One of the most devastating for of amyotrophic lateral sclerosis (ALS) is the loss of control of the muscles involved in speech and swallowing, which is called "bulbar onset". Early detection of changes during or after an ALS diagnosis could pave the way for interventions that improve quality of life, but conventional assessments often rely on subjective observation.
Indeed, surface electromyography observes the reaction of muscles that are excited by an electric current. This observation is subjective, it involves interpreting electrical signals by identifying patterns that are not obvious because they are fleeting and non-standardized. This observation depends heavily on the placement of the needles, but above all, from this observation the practitioner deduces the good or bad functioning of the lower and upper motor neurons. I am not a doctor, just a retired engineer, but I find that these deductions of the functioning of motor neurons from surface electromyography make absolutely no sense, no logic. Yet the majority of ALS diagnoses are made this way!

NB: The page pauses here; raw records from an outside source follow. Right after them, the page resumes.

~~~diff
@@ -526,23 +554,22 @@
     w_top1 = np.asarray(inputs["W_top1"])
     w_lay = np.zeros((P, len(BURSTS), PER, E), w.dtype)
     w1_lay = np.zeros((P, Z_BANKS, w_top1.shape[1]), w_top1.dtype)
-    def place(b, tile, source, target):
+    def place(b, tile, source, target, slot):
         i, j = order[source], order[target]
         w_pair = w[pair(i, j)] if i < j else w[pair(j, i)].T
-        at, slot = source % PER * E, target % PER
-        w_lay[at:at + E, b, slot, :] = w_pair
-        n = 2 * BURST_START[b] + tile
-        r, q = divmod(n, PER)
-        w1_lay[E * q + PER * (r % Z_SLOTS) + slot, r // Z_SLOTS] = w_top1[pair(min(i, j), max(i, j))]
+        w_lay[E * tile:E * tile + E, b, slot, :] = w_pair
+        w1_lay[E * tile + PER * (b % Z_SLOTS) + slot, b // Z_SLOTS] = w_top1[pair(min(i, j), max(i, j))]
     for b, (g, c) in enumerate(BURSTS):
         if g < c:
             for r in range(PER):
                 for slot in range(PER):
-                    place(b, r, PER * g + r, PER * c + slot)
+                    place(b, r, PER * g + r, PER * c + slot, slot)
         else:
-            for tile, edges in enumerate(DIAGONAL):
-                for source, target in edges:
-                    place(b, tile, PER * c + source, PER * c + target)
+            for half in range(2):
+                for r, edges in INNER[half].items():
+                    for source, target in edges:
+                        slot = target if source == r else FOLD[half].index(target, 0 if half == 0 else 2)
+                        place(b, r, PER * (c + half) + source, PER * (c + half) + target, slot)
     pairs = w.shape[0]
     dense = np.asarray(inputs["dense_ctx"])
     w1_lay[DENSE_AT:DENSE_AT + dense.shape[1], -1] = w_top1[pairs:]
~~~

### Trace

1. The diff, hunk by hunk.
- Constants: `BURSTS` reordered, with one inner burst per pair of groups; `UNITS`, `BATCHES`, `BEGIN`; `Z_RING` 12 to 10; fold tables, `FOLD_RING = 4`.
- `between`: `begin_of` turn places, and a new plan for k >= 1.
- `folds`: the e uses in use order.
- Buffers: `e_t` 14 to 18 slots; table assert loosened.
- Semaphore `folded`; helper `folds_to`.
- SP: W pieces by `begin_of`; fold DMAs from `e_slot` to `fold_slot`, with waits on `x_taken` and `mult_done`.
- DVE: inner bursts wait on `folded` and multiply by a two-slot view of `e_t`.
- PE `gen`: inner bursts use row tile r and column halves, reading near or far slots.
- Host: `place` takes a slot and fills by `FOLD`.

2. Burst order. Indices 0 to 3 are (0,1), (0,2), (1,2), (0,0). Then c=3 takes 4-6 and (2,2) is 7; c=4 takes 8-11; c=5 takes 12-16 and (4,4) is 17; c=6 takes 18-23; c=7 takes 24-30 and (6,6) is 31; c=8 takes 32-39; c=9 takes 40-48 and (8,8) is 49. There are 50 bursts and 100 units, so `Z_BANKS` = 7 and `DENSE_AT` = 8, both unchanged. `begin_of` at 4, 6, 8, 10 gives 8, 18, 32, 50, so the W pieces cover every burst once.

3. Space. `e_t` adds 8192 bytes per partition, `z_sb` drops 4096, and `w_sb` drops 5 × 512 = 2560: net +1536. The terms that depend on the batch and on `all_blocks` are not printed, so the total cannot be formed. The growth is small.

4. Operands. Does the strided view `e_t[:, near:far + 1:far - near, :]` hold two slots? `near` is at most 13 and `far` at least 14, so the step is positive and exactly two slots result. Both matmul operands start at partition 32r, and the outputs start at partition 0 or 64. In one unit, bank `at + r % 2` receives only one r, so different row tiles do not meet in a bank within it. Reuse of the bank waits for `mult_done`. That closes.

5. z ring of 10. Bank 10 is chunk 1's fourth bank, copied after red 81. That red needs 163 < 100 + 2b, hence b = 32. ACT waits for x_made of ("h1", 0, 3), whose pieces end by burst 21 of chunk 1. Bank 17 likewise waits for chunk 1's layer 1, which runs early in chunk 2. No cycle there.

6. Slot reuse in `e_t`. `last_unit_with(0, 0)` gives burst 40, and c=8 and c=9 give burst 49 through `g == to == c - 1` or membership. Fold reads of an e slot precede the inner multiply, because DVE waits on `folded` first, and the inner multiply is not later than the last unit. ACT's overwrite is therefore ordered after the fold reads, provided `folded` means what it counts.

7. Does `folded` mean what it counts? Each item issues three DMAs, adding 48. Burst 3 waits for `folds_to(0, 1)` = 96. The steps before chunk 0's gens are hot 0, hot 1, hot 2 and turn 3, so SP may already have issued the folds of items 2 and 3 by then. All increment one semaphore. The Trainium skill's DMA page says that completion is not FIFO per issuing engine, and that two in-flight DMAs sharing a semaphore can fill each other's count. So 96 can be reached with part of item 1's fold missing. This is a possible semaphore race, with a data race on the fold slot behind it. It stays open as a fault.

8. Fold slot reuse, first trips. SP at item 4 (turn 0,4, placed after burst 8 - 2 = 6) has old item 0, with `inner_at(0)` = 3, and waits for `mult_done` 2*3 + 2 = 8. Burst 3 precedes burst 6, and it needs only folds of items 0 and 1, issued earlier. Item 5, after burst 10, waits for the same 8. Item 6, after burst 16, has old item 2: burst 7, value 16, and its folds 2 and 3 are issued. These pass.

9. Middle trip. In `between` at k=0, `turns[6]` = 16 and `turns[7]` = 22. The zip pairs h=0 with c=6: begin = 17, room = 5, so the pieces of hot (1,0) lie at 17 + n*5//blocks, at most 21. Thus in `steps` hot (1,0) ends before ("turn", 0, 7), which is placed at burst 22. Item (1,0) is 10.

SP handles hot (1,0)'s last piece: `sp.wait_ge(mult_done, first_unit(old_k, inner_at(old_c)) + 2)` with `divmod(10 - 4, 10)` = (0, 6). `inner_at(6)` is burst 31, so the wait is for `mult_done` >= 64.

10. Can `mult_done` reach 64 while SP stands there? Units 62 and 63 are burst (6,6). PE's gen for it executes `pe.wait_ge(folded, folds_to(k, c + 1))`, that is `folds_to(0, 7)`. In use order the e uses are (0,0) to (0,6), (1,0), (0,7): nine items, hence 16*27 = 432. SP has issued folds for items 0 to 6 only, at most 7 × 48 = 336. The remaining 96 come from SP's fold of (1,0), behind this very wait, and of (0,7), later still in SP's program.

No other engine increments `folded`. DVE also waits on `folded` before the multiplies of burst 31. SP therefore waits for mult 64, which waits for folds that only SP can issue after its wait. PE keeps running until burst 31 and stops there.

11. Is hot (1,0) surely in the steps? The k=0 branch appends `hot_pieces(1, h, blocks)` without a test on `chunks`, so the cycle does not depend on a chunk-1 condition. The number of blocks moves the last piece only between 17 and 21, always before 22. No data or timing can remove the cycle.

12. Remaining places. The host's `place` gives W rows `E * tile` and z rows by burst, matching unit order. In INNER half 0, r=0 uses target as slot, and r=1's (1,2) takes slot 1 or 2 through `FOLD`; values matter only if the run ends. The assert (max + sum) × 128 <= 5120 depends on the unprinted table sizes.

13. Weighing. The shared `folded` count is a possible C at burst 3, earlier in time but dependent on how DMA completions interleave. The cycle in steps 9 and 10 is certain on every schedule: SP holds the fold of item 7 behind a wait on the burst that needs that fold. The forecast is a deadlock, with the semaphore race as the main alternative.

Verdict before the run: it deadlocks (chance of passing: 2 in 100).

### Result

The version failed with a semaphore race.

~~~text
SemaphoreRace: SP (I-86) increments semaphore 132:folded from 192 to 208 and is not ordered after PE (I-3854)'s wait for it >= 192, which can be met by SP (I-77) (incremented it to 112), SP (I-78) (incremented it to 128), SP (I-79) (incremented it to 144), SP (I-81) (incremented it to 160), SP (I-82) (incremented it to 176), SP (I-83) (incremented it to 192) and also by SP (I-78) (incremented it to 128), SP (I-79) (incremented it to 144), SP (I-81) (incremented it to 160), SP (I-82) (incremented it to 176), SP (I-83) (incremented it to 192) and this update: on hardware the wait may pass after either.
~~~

Furthermore, this approach is poorly adapted to bulbar involvement. Also, a slightly more standardized method of interpreting surface electromyography adapted to bulbar involvement would be welcome.
A recent study renovates surface electromyography by automatically recording and interpreting the electrical activity of jaw muscles. The authors focused on three key muscles involved in jaw movement (the anterior temporal, the masseter, and the anterior belly of the digastric) by recording their activity while participants performed speech tasks. By applying the principles of network morphology, they showed that these subtle disturbances in the flow of communication between jaw muscles created a map of how these muscles coordinate with each other.
The study looked at three groups: ALS patients with overt bulbar symptoms, those in an earlier “prodromal” phase without overt symptoms, and healthy controls. Using sophisticated graph-based analysis, the researchers examined how muscle connectivity differed between these groups and whether these changes could serve as early warning signs of bulbar dysfunction.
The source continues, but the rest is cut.